Hace unos meses saltaba la noticia del hallazgo de un manuscrito inédito de Harper Lee datado de una fecha anterior a la escritura y publicación de Matar a un ruiseñor cuyo eje argumental gira en torno al regreso a su pueblo natal de quien es la niña protagonista de dicho clásico literario, reencontrándose ya de adulta con muchos de las figuras principales que poblaron su infancia, incluyendo (evidentemente) a su progenitor, Atticus Finch. Se cuenta que fue el editor de la escritora quien, tras la lectura del manuscrito, le aconsejó narrar la infancia de su alter ego en una novela distinta convencido de que así lograría un éxito incontestable. La futura publicación de este material inédito de Lee se convertirá en una singular precuela-secuela debido a la naturaleza anterior del primer escrito de la novelista estadounidense, originándose con ello una alambicada tarea de posicionamiento crítico en el futuro lector del mismo. ¿Cómo juzgar de manera suficientemente preclara la evolución de tono y personajes de las dos novelas dada la preeminencia de lo narrado desde una perspectiva adulta sobre lo evocado desde la infancia?

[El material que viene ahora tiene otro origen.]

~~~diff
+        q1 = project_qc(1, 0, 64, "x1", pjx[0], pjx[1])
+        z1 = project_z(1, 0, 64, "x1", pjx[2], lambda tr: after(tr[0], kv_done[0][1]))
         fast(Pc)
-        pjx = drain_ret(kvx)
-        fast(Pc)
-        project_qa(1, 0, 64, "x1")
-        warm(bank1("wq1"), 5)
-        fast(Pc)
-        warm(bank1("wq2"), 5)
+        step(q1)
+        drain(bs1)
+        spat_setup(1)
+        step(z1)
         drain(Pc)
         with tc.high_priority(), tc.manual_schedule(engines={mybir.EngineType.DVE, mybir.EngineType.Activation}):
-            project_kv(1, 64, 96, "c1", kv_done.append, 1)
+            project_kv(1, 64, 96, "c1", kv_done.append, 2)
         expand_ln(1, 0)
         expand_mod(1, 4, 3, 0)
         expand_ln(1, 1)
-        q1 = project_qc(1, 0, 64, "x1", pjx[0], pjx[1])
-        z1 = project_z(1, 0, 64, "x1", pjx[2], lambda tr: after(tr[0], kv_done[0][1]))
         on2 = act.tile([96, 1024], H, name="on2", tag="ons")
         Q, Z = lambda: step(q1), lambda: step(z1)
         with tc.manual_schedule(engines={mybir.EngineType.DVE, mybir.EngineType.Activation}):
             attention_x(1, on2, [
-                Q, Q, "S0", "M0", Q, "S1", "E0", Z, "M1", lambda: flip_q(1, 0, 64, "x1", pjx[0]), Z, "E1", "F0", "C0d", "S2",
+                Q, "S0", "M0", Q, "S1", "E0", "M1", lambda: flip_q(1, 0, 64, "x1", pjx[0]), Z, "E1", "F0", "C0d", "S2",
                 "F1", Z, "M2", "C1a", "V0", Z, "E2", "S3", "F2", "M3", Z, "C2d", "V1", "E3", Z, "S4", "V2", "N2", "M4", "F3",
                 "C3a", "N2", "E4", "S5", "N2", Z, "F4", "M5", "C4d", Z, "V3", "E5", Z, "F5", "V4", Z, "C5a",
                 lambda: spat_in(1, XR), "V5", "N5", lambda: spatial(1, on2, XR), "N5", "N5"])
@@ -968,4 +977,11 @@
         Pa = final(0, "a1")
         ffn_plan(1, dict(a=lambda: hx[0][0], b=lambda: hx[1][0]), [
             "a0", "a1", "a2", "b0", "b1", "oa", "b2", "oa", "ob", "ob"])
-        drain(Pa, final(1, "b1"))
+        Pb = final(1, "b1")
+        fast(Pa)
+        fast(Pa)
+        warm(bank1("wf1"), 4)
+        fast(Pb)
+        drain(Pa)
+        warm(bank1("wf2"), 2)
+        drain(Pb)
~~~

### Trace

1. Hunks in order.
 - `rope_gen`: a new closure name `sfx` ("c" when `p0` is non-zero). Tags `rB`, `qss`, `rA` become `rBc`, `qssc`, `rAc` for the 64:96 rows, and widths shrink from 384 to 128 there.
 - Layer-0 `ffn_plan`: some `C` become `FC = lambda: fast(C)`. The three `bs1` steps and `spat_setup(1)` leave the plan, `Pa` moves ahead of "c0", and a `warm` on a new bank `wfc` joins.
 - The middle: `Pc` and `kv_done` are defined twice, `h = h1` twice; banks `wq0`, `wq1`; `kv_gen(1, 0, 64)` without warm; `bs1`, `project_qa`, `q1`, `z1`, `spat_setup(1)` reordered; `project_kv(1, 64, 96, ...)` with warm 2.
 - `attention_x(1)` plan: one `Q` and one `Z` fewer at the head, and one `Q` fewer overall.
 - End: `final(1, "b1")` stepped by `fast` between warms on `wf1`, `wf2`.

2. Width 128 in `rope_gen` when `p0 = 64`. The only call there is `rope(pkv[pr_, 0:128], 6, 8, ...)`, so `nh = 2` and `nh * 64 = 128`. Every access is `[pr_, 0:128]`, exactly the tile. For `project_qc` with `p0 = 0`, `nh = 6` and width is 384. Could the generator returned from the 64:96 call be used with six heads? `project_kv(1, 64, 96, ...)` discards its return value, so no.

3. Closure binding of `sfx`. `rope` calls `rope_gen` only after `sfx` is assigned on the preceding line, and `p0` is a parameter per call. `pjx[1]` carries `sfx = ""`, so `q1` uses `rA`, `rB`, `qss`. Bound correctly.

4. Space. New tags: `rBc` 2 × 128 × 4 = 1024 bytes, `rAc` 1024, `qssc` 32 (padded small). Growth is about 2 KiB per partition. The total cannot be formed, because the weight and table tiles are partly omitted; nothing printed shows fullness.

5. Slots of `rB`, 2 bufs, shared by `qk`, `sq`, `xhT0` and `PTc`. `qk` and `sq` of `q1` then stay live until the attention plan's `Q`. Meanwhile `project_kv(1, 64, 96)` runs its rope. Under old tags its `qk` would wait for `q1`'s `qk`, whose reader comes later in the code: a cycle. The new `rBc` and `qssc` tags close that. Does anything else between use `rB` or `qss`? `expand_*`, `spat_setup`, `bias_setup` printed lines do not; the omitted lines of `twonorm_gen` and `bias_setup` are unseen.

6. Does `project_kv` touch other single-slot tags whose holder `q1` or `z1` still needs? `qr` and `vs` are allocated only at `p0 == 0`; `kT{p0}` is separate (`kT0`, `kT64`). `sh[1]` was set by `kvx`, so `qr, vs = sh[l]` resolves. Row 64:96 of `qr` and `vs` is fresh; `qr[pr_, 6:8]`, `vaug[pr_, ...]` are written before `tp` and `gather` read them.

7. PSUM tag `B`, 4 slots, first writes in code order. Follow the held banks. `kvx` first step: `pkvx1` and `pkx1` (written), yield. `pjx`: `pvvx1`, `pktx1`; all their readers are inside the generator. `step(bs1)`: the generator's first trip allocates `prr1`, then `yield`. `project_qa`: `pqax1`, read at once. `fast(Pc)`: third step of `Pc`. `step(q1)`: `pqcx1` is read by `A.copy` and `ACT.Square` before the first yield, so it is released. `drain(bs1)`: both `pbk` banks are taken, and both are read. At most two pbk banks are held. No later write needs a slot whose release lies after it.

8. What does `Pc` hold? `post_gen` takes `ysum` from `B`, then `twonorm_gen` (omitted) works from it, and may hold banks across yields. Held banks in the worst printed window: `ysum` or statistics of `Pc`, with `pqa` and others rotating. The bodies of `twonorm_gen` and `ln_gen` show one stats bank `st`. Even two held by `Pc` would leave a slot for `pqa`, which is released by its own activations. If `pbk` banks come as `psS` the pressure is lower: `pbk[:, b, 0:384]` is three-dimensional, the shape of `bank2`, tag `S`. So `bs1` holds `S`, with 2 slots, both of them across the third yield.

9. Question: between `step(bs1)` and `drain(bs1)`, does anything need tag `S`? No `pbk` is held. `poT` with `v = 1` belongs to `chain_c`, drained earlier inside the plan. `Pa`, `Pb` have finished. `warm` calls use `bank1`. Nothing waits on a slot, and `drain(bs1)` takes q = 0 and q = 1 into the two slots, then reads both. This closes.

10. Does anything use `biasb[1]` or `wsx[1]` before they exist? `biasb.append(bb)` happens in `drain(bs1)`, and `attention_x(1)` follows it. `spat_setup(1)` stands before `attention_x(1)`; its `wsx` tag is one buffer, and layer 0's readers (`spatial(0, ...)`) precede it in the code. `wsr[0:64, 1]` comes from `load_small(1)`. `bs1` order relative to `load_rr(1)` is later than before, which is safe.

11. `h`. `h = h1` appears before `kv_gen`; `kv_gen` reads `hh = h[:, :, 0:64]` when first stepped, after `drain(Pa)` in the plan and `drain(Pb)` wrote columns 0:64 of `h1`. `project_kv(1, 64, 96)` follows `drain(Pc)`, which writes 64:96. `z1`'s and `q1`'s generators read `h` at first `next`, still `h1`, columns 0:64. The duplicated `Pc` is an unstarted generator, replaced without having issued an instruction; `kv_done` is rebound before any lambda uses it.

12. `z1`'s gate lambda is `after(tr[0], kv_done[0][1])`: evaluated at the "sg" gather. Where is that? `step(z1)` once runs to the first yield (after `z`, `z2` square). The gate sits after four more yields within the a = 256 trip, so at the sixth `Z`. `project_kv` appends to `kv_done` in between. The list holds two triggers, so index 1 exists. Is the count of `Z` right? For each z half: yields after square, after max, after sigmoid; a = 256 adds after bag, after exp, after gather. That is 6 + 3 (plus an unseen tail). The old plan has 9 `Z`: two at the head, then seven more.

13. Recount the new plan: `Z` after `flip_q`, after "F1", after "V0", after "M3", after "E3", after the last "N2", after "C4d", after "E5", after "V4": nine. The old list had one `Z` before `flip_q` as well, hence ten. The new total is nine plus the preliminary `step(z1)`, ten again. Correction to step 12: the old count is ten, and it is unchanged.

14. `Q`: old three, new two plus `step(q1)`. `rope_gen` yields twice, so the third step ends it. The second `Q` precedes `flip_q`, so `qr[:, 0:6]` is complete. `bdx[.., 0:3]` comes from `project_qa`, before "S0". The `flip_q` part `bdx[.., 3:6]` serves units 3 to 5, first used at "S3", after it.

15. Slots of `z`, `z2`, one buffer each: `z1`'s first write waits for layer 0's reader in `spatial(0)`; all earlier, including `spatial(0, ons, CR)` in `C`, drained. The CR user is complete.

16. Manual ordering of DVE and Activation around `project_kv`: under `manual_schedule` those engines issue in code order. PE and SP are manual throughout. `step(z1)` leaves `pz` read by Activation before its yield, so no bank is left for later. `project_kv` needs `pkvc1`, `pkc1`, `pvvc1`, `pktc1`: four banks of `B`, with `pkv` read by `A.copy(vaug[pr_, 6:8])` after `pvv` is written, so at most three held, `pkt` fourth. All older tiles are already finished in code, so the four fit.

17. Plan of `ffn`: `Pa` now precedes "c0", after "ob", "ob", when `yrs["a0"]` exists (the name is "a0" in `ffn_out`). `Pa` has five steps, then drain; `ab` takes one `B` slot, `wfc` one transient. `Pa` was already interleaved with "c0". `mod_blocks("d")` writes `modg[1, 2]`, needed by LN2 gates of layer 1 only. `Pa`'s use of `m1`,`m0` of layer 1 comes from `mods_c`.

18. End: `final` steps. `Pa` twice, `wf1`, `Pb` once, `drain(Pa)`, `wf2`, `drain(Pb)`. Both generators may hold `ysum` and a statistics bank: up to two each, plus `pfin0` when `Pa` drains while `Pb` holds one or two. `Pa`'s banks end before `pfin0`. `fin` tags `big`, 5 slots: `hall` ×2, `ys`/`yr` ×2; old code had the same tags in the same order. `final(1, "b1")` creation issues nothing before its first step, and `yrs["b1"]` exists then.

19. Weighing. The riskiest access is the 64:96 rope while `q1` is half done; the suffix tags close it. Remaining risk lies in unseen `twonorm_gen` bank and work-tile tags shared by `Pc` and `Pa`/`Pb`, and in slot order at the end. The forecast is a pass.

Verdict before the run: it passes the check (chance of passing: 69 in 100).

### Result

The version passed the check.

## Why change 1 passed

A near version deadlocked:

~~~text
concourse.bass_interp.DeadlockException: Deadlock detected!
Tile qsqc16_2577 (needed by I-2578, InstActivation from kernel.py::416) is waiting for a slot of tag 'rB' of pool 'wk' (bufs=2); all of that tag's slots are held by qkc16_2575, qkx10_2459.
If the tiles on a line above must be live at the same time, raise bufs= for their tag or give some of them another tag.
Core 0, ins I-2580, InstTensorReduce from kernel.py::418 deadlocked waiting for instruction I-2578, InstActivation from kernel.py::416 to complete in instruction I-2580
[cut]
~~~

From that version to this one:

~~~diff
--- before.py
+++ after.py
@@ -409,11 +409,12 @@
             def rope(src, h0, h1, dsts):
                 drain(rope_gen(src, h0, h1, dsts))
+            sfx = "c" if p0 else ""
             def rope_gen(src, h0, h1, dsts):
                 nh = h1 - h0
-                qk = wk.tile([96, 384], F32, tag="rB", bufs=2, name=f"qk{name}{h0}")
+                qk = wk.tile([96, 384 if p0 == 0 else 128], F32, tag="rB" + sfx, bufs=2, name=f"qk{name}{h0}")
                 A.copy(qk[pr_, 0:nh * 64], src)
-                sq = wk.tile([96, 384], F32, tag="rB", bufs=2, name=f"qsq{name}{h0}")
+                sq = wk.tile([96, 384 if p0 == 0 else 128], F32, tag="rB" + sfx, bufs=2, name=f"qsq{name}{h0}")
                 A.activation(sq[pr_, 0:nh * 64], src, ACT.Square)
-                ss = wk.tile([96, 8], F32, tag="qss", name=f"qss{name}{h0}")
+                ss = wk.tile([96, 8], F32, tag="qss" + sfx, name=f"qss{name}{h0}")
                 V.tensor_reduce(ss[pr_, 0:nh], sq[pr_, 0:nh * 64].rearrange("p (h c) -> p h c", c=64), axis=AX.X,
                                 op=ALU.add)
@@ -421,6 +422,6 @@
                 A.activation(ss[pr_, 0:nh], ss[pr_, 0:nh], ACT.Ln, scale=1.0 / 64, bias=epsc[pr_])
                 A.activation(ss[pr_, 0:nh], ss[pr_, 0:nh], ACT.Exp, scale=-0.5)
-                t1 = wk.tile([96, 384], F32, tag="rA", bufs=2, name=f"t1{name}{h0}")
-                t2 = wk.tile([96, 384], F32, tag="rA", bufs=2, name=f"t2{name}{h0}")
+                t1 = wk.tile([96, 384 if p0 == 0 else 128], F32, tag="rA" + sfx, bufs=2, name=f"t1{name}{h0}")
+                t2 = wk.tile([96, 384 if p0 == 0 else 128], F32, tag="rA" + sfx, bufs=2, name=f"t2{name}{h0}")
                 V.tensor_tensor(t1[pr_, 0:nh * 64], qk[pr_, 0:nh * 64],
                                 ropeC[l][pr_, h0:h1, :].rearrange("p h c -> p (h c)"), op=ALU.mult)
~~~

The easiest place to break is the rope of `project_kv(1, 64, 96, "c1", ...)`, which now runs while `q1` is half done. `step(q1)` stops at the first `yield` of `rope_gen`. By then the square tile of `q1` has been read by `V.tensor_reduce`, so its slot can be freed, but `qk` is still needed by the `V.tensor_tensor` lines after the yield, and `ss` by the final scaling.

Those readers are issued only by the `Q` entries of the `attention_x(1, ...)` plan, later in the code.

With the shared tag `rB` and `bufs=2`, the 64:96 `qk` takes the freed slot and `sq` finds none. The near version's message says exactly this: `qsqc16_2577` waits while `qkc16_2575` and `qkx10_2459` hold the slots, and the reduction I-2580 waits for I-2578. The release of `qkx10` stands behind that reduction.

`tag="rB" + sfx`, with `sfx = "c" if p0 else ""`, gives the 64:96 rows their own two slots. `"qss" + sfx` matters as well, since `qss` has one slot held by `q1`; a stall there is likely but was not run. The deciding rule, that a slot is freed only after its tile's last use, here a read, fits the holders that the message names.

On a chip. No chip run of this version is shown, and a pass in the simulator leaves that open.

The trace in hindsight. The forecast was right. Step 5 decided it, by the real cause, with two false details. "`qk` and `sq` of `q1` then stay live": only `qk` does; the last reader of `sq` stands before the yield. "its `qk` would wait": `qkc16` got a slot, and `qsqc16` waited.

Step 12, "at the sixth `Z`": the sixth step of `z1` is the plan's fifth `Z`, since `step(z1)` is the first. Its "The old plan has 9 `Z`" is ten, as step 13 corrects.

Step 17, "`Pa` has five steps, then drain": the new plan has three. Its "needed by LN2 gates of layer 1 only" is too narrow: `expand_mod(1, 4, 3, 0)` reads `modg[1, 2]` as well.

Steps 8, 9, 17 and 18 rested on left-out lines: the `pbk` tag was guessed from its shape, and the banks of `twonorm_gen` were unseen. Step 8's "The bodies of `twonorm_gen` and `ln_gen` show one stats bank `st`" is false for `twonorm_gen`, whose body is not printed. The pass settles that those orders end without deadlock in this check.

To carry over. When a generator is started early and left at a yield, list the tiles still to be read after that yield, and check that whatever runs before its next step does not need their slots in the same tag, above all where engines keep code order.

Para quienes amamos la evanescencia poética con la que Harper Lee supo revisitar los paisajes físicos y emocionales de su infancia aguardamos expectantes la publicación de ese reencuentro adulto con su ayer, anhelando hallar en él muchos de los vestigios de bondad e inocencia que convirtieron Matar a un ruiseñor en un maravilloso retablo tallado en ese tipo de esperanza en el ser humano al que hizo referencia en su día la inolvidable Ana Frank.